BiSTS: A Biphasic Spatial-Temporal Synergy Architecture Improving Separability of Approaching Motion Recognition
Abstract
Vision-based approaching motion recognition is essential for collision avoidance in resource-constrained robotic and edge systems. Compared with deep feature extraction methods, bio-inspired motion-based models offer a compact and computationally efficient solution. In particular, Lobula Giant Movement Detector (LGMD) models, inspired by the locust visual pathway, have shown strong potential due to their learning-free structure and hardware-friendly computation. Nevertheless, existing LGMD-based models remain vulnerable to non-looming motion patterns and environmental artifacts (i.e., image noise and contrast variations), resulting in missed warnings and false alarms in complex dynamic scenes. To address these challenges, we propose Biphasic Spatial-Temporal Synergy (BiSTS), a compact architecture that jointly exploits short- and long-term spatiotemporal cues to improve motion separability. BiSTS consists of two complementary modules. The Short-Term Spatiotemporal Antagonism (STSA) module with rigorous mathematical foundations suppresses transient non-motion disturbances, while the Long-Term Spatiotemporal Coupling (LTSC) module improves the separability of the approaching pattern under varying contrast conditions. We further build a benchmark by coupling a 3,447 sequence dataset with a separability-oriented metric termed SA, to quantify the response distinction between approaching motion and other patterns. Experiments on an edge device show that BiSTS outperforms state-of-the-art LGMD-based models, with a 51.8\% improvement in SA, while achieving an inference speed of 158.5 FPS and an energy efficiency of 270.2 FPS/W. The proposed framework provides a reliable, efficient, and hardware-friendly baseline for visual collision detection on edge platforms. Code is available at Project Repository.
BiSTS Architecture
Overall architecture of the proposed Biphasic Spatial-Temporal Synergy Architecture (BiSTS). The framework processes continuous sequential frames through a Temporal Difference layer, followed by two core functional modules: Short-Term Spatiotemporal Antagonism (STSA) and Long-Term Spatiotemporal Coupling (LTSC).

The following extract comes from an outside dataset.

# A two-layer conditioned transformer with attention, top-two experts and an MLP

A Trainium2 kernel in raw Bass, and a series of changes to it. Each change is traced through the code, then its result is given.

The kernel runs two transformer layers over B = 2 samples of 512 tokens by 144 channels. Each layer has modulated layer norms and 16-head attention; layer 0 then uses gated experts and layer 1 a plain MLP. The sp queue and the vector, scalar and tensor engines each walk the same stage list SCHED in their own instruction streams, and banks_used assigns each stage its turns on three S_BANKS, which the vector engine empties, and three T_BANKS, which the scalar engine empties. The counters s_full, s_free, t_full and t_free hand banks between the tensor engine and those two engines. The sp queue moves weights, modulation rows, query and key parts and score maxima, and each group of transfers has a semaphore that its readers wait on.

Visualization of the motion cue integration outputs (S Layer) under varying intensities of Gaussian and Salt & Pepper (S&P) noise. The Peak Signal-to-Noise Ratio (PSNR) values, displayed in the bottom-right corner of each panel, quantify the signal fidelity relative to the ideal, noise-free baseline shown in the top row (Original). The proposed BiSTS architecture consistently achieves the highest PSNR, demonstrating superior noise suppression capabilities while strictly preserving essential structural motion cues.
Comparison of neural responses between the BasicLGMD and the proposed BiSTS model across five distinct motion patterns under dark (top) and light (bottom) conditions. Each tested pattern is detailed in three vertically aligned sub-panels. The top sub-panel contrasts the normalized responses of the BasicLGMD (blue dashed line) and BiSTS (orange solid line). The middle sub-panel plots the absolute object size (black line, left y-axis) alongside the target's change in size (red line, right y-axis). The bottom sub-panel illustrates the LTSC mechanism by tracking temporal distinctiveness (green dot-dash line) and spatiotemporal continuity (pink dot-dash line). The yellow shaded regions denote the effective LTSC activation windows.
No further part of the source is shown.